KC Marvels: City’s early history resides in West Bottoms

Riley Mortensen

The elegant moldings and detailing of buildings and warehouses in Kansas City’s West Bottoms make it a treasure trove for patrons looking for a memorable and historical experience. Although mostly industrial in design, the West Bottoms is one of Kansas City’s oldest and most recognized areas.

West of downtown Kansas City, close to the Missouri River, the Bottoms were first and foremost an area of trade for Indians and French trappers, thus prompting the original name, “The French Bottoms.” With the railroads coming not long after, the city flourished around the establishment of the stockyards in 1871.

The Union Depot was built on Union Street and housed bars, restaurants and hotels all called Union Street home. At the time, more than 90 percent of the value in Kansas City came from the West Bottoms.

In 1903, a disastrous flood brought an end to the many investment endeavors of schools, churches and homes, but the industrial investments of meat packing, freight and agriculture remained strong.

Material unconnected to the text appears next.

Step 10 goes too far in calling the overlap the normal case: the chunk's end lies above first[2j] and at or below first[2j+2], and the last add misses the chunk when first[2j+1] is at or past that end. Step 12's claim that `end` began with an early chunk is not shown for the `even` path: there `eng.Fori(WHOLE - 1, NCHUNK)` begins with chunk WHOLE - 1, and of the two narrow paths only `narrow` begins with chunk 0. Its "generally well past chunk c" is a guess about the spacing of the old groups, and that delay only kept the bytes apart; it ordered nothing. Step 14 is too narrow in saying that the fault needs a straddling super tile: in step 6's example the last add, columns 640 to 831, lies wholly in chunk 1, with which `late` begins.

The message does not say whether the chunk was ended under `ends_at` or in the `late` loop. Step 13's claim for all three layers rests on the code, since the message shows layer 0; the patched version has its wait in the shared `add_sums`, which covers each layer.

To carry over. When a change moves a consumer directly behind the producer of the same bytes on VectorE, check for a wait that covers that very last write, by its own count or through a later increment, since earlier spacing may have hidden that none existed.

The pinnacle of the stockyards began when Kansas City had the second largest union stockyard in the country. The 1940s also brought World War II and Darby Steel Corporation assembled Tank Landing Crafts used in a number of invasions.

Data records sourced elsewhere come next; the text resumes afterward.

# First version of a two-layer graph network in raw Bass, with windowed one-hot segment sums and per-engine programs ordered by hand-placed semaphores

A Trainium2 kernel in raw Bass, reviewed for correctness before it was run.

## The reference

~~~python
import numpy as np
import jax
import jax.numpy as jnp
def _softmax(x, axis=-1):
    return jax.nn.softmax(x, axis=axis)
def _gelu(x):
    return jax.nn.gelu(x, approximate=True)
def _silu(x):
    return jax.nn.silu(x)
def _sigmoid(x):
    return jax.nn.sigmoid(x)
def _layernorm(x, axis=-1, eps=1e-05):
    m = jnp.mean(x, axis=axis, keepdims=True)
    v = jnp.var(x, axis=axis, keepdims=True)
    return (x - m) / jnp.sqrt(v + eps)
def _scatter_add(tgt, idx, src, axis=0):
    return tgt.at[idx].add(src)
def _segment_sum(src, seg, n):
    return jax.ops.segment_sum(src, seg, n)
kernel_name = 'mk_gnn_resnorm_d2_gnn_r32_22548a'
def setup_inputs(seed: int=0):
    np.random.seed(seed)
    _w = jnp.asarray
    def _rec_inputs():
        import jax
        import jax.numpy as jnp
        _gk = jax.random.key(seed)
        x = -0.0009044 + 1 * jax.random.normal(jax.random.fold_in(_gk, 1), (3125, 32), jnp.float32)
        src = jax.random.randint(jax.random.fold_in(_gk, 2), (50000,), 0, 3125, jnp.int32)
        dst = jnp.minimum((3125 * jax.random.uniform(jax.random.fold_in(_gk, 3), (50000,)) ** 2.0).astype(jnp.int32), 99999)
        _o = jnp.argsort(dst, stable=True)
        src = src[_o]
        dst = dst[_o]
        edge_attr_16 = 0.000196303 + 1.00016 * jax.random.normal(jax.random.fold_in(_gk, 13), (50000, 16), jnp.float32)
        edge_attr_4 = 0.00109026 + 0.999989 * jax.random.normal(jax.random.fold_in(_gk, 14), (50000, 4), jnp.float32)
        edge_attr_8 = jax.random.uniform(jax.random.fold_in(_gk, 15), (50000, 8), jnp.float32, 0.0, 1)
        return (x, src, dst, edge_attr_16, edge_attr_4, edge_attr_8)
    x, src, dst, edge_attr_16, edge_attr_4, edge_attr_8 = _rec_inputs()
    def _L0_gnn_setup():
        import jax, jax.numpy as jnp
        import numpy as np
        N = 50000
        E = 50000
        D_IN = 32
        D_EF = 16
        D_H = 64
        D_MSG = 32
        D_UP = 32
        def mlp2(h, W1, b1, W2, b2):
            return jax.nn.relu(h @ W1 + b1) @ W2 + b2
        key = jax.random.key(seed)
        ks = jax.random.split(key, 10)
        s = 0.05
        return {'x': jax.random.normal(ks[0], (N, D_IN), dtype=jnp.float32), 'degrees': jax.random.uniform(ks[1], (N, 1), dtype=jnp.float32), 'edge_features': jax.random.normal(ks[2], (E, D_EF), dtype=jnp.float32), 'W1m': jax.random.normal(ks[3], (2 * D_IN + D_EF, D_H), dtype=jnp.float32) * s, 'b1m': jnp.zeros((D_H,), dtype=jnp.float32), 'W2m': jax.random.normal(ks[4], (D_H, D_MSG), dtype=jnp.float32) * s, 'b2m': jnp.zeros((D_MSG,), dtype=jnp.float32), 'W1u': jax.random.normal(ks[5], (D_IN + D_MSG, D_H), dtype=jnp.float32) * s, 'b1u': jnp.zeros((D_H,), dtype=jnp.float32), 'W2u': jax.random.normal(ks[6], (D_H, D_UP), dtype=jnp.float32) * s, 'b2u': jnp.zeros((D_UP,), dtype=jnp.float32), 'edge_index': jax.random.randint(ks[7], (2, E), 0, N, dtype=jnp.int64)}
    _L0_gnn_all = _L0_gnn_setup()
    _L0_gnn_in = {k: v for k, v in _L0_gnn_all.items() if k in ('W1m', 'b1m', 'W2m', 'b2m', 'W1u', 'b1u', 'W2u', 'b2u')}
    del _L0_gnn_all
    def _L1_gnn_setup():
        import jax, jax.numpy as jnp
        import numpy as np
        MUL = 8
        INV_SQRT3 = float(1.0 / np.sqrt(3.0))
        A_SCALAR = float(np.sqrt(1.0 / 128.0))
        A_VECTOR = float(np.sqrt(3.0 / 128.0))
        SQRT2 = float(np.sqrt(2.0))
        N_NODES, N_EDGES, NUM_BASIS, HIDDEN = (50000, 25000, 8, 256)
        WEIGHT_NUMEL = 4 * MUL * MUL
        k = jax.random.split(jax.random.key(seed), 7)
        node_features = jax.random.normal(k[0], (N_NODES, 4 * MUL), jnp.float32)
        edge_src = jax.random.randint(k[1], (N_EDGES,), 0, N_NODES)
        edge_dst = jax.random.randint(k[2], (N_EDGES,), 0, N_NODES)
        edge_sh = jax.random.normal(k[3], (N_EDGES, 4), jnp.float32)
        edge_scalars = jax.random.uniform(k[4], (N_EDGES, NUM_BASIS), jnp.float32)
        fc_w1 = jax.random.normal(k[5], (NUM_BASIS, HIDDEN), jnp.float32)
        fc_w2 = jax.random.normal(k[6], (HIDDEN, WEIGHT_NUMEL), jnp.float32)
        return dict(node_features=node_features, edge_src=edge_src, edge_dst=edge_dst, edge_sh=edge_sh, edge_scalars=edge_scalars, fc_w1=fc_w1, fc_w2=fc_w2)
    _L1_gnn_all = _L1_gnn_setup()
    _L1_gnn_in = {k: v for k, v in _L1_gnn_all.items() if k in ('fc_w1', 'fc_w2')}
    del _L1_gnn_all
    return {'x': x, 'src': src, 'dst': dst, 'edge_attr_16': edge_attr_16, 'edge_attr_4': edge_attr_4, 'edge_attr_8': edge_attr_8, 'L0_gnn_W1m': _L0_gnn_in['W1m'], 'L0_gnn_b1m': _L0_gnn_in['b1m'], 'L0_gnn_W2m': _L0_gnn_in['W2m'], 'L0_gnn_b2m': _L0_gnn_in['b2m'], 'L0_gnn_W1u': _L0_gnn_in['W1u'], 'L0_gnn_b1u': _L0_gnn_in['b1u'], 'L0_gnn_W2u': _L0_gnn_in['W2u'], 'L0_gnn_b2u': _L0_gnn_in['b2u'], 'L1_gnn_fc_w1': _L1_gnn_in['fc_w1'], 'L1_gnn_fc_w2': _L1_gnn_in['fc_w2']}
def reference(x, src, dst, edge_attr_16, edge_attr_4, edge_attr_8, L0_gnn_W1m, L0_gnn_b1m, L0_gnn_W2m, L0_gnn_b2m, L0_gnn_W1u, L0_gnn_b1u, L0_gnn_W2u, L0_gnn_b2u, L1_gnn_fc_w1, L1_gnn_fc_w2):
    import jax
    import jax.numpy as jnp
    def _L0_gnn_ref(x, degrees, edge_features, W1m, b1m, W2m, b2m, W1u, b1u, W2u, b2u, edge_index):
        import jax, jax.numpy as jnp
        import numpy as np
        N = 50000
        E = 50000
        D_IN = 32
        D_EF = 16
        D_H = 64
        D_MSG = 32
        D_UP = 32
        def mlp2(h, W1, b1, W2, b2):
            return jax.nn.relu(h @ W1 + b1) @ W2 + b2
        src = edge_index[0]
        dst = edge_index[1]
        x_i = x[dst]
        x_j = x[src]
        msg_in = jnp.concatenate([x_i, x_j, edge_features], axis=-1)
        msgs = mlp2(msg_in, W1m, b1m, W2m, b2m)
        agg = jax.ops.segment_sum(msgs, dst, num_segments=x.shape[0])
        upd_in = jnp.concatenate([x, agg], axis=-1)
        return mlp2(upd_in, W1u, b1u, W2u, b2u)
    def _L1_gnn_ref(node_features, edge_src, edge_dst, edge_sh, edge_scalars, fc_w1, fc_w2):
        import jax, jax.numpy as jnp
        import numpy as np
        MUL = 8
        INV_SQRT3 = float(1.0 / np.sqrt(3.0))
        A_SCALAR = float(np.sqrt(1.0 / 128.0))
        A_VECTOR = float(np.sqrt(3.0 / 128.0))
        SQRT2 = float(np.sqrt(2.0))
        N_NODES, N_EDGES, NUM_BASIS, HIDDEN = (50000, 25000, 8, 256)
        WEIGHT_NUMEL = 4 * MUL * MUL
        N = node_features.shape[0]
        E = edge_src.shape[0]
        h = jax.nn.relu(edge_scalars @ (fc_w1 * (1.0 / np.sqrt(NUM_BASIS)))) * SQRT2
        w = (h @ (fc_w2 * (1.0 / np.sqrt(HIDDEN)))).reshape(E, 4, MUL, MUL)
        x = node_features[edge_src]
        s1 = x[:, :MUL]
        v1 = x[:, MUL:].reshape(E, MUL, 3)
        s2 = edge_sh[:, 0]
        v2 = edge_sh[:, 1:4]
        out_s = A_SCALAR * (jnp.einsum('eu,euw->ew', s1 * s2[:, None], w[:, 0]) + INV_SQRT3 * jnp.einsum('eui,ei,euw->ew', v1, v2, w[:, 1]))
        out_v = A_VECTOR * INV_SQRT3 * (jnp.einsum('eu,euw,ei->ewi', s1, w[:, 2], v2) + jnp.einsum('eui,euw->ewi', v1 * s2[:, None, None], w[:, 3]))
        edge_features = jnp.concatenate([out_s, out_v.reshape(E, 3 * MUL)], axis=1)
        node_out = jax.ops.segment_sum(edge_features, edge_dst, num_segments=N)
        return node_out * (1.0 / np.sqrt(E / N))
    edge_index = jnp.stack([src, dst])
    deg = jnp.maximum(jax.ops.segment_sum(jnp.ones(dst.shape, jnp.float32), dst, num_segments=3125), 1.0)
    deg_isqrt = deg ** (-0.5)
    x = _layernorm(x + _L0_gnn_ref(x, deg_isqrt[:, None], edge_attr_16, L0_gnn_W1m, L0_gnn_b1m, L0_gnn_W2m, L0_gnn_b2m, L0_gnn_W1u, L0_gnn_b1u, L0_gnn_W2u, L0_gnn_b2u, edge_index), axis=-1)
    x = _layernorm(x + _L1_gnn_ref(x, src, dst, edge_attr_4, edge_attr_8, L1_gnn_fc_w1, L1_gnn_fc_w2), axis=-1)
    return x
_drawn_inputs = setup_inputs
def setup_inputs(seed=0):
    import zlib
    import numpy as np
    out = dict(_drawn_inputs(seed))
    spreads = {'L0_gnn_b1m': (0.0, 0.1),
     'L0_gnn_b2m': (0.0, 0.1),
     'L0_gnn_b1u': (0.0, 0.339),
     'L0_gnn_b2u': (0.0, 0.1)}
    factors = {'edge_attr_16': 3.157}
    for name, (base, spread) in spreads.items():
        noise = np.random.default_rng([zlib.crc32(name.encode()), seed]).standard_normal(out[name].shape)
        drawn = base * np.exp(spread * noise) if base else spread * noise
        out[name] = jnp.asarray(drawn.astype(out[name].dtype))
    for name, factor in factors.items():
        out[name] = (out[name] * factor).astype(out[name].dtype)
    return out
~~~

With the end of WWII, the West Bottoms took a substantial economic hit. Thousands of jobs were lost when the military no longer needed so much construction. Another big hit came in 1951 with yet another huge flood. Many companies were forced to move out and never returned. It is reported that as a result of these two events during those five or six years, around 50,000 jobs were lost. The area deteriorated over time.

Kemper Arena came in 1974 in an attempt by Kansas City and the American Royal to try to reboot the stockyards.